Uncovering Issues in the Radio Access Network by Looking at the Neighbors
José Suárez-Varela, Andra Lutu
TL;DR
This work targets the challenge of detecting network-related anomalies in large Radio Access Networks (RAN) where mobility introduces confounding variation in KPIs. It introduces c-ANEMON, an unsupervised, graph neural network–based contextual anomaly monitor that models each cell together with its local neighborhood to predict KPI trends over a horizon and detect deviations independent of mobility factors. The approach emphasizes interpretability and generalization, enabling a single model to cover extensive deployment regions, and includes an interpretable attention mechanism to reduce false alarms.

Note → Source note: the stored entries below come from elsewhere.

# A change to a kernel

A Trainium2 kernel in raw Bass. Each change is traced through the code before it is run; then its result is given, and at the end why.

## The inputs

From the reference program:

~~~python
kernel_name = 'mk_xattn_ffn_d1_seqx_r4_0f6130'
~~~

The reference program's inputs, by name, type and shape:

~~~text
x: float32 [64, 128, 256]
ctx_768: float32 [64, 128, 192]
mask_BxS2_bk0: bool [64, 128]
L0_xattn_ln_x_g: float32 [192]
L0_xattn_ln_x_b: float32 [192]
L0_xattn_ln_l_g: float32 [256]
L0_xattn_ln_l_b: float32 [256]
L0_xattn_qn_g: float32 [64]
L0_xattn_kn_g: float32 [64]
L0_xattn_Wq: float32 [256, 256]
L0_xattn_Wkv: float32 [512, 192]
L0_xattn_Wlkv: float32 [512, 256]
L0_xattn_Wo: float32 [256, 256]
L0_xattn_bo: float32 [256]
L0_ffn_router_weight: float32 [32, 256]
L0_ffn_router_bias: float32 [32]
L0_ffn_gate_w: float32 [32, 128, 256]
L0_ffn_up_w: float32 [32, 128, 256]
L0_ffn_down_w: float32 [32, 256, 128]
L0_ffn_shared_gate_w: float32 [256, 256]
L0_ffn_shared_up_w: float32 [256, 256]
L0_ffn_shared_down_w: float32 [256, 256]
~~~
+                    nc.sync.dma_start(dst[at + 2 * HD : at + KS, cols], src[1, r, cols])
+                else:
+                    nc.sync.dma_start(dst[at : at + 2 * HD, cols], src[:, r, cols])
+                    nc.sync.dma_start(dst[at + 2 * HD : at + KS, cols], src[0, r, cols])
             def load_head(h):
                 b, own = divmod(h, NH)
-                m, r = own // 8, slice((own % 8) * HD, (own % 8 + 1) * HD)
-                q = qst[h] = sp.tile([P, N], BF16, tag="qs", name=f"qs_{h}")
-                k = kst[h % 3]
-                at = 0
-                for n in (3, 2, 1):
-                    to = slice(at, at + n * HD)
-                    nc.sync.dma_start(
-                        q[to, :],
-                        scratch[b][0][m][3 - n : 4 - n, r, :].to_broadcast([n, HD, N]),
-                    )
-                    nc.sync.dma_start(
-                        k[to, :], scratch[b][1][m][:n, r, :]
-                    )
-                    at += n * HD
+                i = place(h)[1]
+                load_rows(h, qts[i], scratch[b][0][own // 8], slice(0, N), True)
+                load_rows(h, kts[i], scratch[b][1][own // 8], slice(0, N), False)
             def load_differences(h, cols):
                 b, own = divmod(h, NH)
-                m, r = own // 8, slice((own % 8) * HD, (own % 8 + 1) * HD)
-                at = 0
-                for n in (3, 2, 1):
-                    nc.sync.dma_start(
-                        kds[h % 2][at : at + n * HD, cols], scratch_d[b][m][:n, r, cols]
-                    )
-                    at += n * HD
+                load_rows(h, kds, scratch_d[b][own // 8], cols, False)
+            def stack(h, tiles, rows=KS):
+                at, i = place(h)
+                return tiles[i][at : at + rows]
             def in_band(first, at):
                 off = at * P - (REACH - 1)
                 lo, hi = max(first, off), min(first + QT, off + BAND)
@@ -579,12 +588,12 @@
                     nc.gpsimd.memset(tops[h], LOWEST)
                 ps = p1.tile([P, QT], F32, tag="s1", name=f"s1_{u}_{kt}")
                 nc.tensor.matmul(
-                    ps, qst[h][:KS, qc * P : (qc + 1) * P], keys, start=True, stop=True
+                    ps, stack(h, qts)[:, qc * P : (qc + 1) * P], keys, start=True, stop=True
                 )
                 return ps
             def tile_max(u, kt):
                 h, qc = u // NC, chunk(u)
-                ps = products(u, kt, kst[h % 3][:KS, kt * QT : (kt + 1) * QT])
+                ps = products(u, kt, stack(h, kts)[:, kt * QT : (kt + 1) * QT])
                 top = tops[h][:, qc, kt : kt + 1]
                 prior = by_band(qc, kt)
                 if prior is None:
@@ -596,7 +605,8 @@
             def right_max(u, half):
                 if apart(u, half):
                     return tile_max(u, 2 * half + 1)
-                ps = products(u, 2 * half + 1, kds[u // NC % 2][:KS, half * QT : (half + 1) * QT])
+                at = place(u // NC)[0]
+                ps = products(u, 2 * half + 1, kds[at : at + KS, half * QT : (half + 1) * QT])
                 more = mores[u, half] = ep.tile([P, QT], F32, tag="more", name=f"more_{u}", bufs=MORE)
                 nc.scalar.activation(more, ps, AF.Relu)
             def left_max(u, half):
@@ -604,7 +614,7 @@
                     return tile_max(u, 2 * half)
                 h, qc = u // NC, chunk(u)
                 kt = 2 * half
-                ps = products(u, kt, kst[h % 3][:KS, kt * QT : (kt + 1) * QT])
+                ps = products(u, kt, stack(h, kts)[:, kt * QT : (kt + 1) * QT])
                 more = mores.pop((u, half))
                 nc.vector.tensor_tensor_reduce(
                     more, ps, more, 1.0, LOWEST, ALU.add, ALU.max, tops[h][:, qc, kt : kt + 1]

Evaluated on real-world data from 7,890 cells over 3 months in a European metro area, the method identifies long-lasting anomalies with actionable potential (about 45.95%) and proves robust to large mobility events such as stadium crowds.
Abstract
Mobile network operators (MNOs) manage Radio Access Networks (RANs) with massive amounts of cells over multiple radio generations (2G-5G). To handle such complexity, operations teams rely on monitoring systems, including anomaly detection tools that identify unexpected behaviors. In this paper, we present c-ANEMON, a Contextual ANomaly dEtection MONitor for the RAN based on Graph Neural Networks (GNNs). Our solution captures spatio-temporal variations by analyzing the behavior of individual cells in relation to their local neighborhoods, enabling the detection of anomalies that are independent of external mobility factors. This, in turn, allows focusing on anomalies associated with network issues (e.g., misconfigurations, equipment failures). We evaluate c-ANEMON using real-world data from a large European metropolitan area (7,890 cells; 3 months). First, we show that the GNN model within our solution generalizes effectively to cells from previously unseen areas, suggesting the possibility of using a single model across extensive deployment regions. Then, we analyze the anomalies detected by c-ANEMON through manual inspection and define several categories of long-lasting anomalies (6+ hours). Notably, 45.95% of these anomalies fall into a category that is more likely to require intervention by operations teams.